Task objective = The expected answer comprises all lines from the entries that contain the string "matches".

Listed entries =
★ ★ ★ ★ ★

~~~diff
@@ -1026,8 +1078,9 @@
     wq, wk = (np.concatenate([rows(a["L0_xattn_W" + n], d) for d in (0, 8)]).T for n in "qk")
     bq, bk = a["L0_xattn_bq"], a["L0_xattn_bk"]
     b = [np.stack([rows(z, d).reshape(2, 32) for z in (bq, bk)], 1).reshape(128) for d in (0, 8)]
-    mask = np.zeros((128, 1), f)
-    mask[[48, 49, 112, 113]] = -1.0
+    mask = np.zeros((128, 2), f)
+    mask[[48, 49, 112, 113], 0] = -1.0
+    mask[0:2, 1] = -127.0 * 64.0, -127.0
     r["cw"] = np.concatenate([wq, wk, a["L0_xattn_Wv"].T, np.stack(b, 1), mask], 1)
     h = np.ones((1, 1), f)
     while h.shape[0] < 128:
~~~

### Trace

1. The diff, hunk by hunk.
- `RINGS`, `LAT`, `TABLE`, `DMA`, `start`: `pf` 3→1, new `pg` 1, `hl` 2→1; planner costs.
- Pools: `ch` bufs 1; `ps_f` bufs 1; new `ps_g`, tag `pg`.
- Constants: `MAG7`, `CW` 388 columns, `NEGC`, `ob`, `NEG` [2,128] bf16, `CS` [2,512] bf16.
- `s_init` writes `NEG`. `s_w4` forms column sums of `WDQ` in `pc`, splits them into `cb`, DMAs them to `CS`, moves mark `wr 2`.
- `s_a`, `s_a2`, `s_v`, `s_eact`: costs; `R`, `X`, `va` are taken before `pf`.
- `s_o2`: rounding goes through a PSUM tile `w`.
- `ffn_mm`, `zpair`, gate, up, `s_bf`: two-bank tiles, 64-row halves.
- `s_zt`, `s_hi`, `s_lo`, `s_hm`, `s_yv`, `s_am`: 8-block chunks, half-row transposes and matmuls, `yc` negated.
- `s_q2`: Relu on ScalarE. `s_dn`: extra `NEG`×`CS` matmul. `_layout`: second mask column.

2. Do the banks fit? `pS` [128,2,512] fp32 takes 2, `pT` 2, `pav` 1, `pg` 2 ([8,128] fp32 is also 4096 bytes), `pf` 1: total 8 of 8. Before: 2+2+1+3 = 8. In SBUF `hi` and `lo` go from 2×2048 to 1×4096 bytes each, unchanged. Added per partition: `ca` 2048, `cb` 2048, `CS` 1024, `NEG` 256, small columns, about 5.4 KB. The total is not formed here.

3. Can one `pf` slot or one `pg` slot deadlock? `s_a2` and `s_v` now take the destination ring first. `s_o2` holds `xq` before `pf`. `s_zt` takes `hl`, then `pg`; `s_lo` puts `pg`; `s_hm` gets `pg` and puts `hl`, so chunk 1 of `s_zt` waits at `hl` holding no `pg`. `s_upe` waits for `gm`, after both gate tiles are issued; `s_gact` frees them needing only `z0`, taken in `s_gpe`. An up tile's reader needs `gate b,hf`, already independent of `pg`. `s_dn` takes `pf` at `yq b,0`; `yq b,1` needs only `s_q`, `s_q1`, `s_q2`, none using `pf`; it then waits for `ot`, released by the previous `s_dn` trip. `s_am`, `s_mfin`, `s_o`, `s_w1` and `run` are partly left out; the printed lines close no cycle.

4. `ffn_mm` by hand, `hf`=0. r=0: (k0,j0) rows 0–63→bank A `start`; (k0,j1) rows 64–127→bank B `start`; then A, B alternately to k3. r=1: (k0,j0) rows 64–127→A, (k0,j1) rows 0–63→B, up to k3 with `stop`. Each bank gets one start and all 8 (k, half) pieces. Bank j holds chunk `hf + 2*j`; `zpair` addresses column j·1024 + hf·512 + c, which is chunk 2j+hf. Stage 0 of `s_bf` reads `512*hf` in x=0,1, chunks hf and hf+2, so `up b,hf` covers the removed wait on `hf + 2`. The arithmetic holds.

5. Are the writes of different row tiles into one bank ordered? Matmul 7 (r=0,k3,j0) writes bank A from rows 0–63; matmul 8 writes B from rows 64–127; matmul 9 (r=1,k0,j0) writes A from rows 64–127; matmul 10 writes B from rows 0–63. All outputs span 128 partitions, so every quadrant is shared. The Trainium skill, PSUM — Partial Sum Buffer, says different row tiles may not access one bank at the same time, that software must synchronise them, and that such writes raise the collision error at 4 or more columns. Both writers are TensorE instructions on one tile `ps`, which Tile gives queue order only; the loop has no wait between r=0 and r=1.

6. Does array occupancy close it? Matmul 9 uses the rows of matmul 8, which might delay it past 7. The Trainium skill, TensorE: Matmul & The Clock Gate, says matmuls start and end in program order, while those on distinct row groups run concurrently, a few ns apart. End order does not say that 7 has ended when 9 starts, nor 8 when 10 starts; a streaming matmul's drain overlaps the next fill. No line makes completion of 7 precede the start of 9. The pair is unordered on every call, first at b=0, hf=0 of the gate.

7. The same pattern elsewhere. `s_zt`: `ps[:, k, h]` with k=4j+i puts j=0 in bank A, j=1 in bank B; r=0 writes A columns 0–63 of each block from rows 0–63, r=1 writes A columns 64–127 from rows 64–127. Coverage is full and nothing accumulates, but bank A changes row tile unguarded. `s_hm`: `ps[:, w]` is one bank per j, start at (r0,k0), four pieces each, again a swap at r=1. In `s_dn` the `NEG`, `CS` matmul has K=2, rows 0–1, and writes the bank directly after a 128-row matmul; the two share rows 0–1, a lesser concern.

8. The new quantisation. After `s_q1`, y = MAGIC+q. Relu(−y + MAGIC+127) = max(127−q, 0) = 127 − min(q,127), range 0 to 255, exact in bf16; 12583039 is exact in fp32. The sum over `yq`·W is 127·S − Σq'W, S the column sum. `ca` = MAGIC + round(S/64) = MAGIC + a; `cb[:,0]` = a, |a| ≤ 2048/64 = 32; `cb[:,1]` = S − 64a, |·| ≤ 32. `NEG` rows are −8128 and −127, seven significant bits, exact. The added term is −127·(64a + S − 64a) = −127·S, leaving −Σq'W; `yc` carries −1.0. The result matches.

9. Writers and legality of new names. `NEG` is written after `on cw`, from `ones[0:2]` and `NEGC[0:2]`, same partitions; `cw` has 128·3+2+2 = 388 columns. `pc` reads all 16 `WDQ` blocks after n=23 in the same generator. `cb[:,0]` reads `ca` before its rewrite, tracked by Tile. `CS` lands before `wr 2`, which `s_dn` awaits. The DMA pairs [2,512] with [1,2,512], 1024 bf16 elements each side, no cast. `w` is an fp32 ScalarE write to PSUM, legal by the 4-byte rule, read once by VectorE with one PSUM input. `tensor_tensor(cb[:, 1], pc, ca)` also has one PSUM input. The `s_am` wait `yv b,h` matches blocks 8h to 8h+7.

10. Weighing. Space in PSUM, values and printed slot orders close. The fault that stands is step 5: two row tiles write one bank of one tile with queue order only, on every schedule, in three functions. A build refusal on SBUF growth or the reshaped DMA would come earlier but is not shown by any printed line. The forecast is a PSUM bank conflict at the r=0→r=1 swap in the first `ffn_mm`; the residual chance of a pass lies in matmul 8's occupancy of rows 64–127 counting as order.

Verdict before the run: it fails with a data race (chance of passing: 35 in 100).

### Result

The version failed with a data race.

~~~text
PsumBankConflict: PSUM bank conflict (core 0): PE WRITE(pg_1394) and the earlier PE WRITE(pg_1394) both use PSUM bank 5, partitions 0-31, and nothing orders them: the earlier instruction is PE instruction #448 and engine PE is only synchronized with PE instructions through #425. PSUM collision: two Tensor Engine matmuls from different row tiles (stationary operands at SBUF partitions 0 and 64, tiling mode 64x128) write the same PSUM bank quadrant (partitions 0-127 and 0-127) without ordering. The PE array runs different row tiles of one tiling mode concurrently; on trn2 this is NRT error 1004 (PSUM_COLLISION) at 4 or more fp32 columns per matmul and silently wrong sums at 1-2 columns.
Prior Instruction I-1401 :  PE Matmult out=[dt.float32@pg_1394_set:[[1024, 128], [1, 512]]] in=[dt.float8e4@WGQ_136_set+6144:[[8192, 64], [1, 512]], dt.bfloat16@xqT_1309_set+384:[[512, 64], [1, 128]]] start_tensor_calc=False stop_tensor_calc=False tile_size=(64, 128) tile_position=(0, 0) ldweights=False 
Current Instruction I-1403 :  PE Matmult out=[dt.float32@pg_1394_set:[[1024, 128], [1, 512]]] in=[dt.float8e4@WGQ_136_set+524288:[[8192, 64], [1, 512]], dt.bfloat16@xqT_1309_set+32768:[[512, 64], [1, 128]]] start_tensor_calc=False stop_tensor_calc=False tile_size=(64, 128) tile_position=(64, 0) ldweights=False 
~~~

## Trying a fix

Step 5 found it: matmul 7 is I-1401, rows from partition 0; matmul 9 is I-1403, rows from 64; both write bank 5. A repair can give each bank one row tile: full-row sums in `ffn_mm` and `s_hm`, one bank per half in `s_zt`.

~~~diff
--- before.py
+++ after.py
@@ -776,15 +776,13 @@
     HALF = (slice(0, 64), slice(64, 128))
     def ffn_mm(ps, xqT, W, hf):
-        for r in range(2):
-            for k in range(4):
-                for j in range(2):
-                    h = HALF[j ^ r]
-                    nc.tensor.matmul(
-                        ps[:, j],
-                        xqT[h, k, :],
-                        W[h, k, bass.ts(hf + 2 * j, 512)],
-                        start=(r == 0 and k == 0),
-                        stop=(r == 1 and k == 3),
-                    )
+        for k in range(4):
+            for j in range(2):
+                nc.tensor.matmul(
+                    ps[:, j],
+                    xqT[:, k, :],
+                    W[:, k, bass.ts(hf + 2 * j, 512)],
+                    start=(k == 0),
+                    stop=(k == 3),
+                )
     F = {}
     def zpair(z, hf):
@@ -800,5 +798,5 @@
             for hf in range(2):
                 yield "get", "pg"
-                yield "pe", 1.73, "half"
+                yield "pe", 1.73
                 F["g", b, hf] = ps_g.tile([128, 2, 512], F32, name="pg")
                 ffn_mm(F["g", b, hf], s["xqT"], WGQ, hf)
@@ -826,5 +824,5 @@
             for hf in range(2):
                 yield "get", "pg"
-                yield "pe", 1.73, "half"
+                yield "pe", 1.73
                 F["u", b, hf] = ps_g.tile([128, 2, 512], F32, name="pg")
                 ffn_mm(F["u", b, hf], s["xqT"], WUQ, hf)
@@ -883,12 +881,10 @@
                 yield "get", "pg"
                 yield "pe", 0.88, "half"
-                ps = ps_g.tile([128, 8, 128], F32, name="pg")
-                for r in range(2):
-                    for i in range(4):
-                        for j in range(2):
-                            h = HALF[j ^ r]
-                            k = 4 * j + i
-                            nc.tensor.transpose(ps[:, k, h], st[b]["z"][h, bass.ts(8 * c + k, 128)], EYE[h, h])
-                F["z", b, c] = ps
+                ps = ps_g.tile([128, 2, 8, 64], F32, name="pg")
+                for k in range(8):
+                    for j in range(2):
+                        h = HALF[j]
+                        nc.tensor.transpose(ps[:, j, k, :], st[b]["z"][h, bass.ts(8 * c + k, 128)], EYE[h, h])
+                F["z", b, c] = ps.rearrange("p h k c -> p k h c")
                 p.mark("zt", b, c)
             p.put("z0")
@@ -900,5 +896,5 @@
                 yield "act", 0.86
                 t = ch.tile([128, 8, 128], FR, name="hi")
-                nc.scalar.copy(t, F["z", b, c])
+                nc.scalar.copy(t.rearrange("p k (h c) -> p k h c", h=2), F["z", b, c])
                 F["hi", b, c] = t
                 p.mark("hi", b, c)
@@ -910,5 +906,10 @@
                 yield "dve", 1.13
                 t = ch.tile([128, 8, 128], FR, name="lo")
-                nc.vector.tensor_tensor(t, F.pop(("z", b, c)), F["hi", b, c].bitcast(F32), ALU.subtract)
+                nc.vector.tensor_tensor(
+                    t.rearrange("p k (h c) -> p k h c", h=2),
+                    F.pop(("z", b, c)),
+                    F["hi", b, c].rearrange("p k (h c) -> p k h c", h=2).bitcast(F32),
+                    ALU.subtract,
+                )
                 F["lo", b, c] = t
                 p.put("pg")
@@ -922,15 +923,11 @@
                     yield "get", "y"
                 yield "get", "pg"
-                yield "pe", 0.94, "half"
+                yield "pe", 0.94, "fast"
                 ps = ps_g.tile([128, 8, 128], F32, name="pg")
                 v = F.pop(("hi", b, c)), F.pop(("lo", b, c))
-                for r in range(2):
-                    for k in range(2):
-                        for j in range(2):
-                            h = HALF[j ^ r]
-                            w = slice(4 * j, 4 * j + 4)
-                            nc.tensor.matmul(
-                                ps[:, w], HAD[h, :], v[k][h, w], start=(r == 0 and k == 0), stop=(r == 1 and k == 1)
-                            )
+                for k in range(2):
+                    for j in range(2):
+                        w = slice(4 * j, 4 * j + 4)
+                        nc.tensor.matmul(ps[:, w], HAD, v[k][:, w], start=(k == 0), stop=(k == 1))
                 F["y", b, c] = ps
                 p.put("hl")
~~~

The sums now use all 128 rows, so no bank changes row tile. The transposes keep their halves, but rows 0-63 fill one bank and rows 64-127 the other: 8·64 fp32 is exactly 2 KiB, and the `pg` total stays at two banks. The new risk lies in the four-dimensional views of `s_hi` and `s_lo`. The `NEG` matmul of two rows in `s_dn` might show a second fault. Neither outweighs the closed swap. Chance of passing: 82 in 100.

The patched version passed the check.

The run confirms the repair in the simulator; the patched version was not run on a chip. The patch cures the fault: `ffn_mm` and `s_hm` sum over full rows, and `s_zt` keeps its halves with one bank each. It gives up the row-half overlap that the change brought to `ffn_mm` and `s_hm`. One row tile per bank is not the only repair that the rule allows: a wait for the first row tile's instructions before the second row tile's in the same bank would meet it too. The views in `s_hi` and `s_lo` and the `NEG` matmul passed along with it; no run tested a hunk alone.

★ ★ ★ ★ ★

Answer to the problem =
8. The new quantisation. After `s_q1`, y = MAGIC+q. Relu(−y + MAGIC+127) = max(127−q, 0) = 127 − min(q,127), range 0 to 255, exact in bf16; 12583039 is exact in fp32. The sum over `yq`·W is 127·S − Σq'W, S the column sum. `ca` = MAGIC + round(S/64) = MAGIC + a; `cb[:,0]` = a, |a| ≤ 2048/64 = 32; `cb[:,1]` = S − 64a, |·| ≤ 32. `NEG` rows are −8128 and −127, seven significant bits, exact. The added term is −127·(64a + S − 64a) = −127·S, leaving −Σq'W; `yc` carries −1.0. The result matches.
9. Writers and legality of new names. `NEG` is written after `on cw`, from `ones[0:2]` and `NEGC[0:2]`, same partitions; `cw` has 128·3+2+2 = 388 columns. `pc` reads all 16 `WDQ` blocks after n=23 in the same generator. `cb[:,0]` reads `ca` before its rewrite, tracked by Tile. `CS` lands before `wr 2`, which `s_dn` awaits. The DMA pairs [2,512] with [1,2,512], 1024 bf16 elements each side, no cast. `w` is an fp32 ScalarE write to PSUM, legal by the 4-byte rule, read once by VectorE with one PSUM input. `tensor_tensor(cb[:, 1], pc, ca)` also has one PSUM input. The `s_am` wait `yv b,h` matches blocks 8h to 8h+7.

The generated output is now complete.